A democracia representativa visa representar quem participa na escolha dos seus representantes, não quem se recusa a tê-los, que muitas vezes é um voto contra a própria democracia representativa. Os "brancosos" e "nulosos" não devem ter "representação" virtual no parlamento, através de cadeiras vazias, justamente porque se recusam a participar na escolha de representantes.
Numa democracia liberal, quem não está satisfeito com a oferta eleitoral que lhe é apresentada deve promover o seu alargamento, sendo embora evidente que não pode haver tantos partidos quantas as preferências individuais privativas de cada eleitor, como por vezes parece ser a exigência.
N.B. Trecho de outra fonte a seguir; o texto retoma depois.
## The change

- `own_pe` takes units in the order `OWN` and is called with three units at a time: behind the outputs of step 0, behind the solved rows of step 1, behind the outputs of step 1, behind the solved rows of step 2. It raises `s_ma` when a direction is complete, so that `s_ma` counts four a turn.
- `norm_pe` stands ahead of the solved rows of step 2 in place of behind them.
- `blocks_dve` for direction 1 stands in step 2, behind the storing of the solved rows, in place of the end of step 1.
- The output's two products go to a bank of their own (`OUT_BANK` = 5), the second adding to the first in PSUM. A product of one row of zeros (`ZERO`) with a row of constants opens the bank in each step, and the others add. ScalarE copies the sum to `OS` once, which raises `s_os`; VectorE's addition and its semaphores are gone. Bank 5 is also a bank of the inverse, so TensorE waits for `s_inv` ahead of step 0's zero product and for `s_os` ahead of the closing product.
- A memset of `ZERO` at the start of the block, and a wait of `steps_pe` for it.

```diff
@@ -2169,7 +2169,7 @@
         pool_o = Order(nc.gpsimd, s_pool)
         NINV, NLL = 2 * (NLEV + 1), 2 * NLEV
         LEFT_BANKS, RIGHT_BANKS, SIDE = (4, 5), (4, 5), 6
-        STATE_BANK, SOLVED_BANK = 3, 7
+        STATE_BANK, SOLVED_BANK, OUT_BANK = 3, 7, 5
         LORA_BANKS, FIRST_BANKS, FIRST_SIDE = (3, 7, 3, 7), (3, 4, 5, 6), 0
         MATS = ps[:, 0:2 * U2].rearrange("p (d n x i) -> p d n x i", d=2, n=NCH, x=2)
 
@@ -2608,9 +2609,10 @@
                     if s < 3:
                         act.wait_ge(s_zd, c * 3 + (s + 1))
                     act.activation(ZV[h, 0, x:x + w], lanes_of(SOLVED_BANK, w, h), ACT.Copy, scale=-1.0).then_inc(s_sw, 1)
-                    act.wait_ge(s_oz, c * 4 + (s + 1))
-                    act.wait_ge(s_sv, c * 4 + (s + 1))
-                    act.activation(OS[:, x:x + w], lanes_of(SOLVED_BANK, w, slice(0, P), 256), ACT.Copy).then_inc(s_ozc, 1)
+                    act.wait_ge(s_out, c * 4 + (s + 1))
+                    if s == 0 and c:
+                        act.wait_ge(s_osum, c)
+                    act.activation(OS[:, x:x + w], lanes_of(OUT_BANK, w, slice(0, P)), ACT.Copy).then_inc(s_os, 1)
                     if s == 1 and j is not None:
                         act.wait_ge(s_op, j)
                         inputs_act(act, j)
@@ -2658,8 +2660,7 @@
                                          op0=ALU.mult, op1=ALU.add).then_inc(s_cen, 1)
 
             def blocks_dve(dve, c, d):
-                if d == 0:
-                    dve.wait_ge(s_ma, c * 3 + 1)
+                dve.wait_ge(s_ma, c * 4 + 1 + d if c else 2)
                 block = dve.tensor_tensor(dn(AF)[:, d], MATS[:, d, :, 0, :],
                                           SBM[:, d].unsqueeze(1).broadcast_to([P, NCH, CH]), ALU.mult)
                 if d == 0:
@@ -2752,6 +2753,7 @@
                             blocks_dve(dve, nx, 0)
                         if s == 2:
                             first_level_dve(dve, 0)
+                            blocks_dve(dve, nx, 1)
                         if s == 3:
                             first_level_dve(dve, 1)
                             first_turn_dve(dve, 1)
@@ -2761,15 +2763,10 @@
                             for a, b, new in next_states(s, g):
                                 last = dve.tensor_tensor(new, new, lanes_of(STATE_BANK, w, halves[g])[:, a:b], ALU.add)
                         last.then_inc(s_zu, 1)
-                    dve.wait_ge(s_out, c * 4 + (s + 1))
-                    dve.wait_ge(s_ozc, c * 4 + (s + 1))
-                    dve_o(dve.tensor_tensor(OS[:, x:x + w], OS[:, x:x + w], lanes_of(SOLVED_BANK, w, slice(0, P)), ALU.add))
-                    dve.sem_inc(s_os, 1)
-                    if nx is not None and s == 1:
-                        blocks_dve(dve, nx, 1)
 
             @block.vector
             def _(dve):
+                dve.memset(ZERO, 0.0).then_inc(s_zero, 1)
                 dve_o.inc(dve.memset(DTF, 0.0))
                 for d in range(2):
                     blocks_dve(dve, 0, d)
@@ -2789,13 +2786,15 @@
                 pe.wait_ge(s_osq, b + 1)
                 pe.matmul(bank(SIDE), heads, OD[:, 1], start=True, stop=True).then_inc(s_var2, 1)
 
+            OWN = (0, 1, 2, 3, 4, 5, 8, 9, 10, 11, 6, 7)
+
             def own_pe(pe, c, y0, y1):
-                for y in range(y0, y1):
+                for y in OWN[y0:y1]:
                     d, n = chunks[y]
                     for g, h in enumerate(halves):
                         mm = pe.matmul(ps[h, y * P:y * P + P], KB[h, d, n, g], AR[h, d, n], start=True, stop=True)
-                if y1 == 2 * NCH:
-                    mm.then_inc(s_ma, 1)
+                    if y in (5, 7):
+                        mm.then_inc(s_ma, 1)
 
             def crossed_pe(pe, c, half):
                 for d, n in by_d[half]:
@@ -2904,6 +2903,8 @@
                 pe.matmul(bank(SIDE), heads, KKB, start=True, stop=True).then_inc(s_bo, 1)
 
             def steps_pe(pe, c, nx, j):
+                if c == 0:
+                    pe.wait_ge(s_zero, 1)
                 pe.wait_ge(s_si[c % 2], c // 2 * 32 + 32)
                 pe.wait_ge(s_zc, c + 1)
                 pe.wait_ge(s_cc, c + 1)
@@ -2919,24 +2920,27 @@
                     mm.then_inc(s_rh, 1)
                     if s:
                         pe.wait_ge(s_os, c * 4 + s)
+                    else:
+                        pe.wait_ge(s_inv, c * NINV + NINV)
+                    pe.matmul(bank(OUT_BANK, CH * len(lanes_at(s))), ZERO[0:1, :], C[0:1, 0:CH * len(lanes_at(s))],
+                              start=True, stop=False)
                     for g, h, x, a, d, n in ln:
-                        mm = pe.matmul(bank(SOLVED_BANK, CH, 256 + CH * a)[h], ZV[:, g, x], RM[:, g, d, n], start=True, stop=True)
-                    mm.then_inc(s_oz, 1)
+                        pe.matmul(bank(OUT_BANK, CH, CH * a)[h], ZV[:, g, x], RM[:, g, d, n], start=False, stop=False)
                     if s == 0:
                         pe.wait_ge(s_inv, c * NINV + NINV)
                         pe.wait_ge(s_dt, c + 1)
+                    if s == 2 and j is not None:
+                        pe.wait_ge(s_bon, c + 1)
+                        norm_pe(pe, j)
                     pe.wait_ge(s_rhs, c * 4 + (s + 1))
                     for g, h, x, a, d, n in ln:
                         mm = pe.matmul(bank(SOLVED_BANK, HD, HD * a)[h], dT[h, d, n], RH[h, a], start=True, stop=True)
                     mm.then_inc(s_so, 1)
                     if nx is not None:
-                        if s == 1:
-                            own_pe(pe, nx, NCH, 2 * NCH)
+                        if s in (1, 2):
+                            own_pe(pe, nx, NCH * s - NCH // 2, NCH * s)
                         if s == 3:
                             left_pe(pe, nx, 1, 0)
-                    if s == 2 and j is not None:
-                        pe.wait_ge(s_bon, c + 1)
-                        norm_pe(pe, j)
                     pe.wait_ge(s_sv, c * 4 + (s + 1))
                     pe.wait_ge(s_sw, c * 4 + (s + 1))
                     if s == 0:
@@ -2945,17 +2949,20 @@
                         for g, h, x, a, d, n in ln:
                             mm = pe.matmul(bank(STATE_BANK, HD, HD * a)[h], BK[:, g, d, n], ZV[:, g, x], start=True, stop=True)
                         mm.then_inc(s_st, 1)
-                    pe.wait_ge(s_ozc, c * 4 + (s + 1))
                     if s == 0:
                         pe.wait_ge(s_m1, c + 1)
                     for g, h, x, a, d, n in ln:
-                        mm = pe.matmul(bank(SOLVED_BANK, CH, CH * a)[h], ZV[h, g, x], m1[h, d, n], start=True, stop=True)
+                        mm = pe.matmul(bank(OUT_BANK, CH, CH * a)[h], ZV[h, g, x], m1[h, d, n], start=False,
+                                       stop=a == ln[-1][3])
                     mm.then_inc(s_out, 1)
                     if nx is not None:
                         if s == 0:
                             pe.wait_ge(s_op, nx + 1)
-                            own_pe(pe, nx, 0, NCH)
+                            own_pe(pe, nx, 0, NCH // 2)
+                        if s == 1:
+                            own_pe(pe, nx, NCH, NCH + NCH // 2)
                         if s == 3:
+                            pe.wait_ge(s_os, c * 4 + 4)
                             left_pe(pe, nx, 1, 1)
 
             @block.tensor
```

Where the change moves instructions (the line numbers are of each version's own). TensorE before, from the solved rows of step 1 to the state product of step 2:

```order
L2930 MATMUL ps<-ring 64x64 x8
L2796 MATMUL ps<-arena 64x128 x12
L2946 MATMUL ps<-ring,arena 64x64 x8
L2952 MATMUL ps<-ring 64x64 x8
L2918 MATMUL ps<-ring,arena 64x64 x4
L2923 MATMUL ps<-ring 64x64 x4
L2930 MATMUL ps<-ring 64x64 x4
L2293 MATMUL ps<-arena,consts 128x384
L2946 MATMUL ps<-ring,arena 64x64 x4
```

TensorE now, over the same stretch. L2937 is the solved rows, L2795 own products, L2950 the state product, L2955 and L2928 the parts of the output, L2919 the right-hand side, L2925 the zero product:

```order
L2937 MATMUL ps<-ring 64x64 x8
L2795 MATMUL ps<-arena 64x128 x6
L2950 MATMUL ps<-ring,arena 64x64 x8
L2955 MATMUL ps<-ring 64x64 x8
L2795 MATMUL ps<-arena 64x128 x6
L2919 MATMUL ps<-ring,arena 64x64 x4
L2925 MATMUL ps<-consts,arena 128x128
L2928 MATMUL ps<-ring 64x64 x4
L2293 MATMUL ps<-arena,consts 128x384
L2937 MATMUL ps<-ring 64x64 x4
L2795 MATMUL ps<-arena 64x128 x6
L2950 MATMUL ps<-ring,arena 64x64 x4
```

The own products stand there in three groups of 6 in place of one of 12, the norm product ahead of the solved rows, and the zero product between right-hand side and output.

Mesmo num sistema, como o nosso, em que só os partidos políticos podem apresentar candidaturas, a verdade é que é relativamente fácil criar um novo partido (como, aliás, teria de ser, sob pena de excessiva restrição democrática), como tem mostrado a nossa história constitucional e é confirmado pelo registo de partidos no Tribunal Constitucional (neste momento, existem 22!).
Adenda
Um eleitor pergunta quantas vezes recorri ao voto branco ou nulo. A reposta é nunca, e também nunca me abstive. Mas se me exigisse a concordância com todas as propostas dos partidos/candidatos em que votei, nunca teria deixado de votar em branco! Suponho que se passa com muitos outros cidadãos: só concordaremos em absoluto com o nosso próprio partido uninominal! Mas isso não há...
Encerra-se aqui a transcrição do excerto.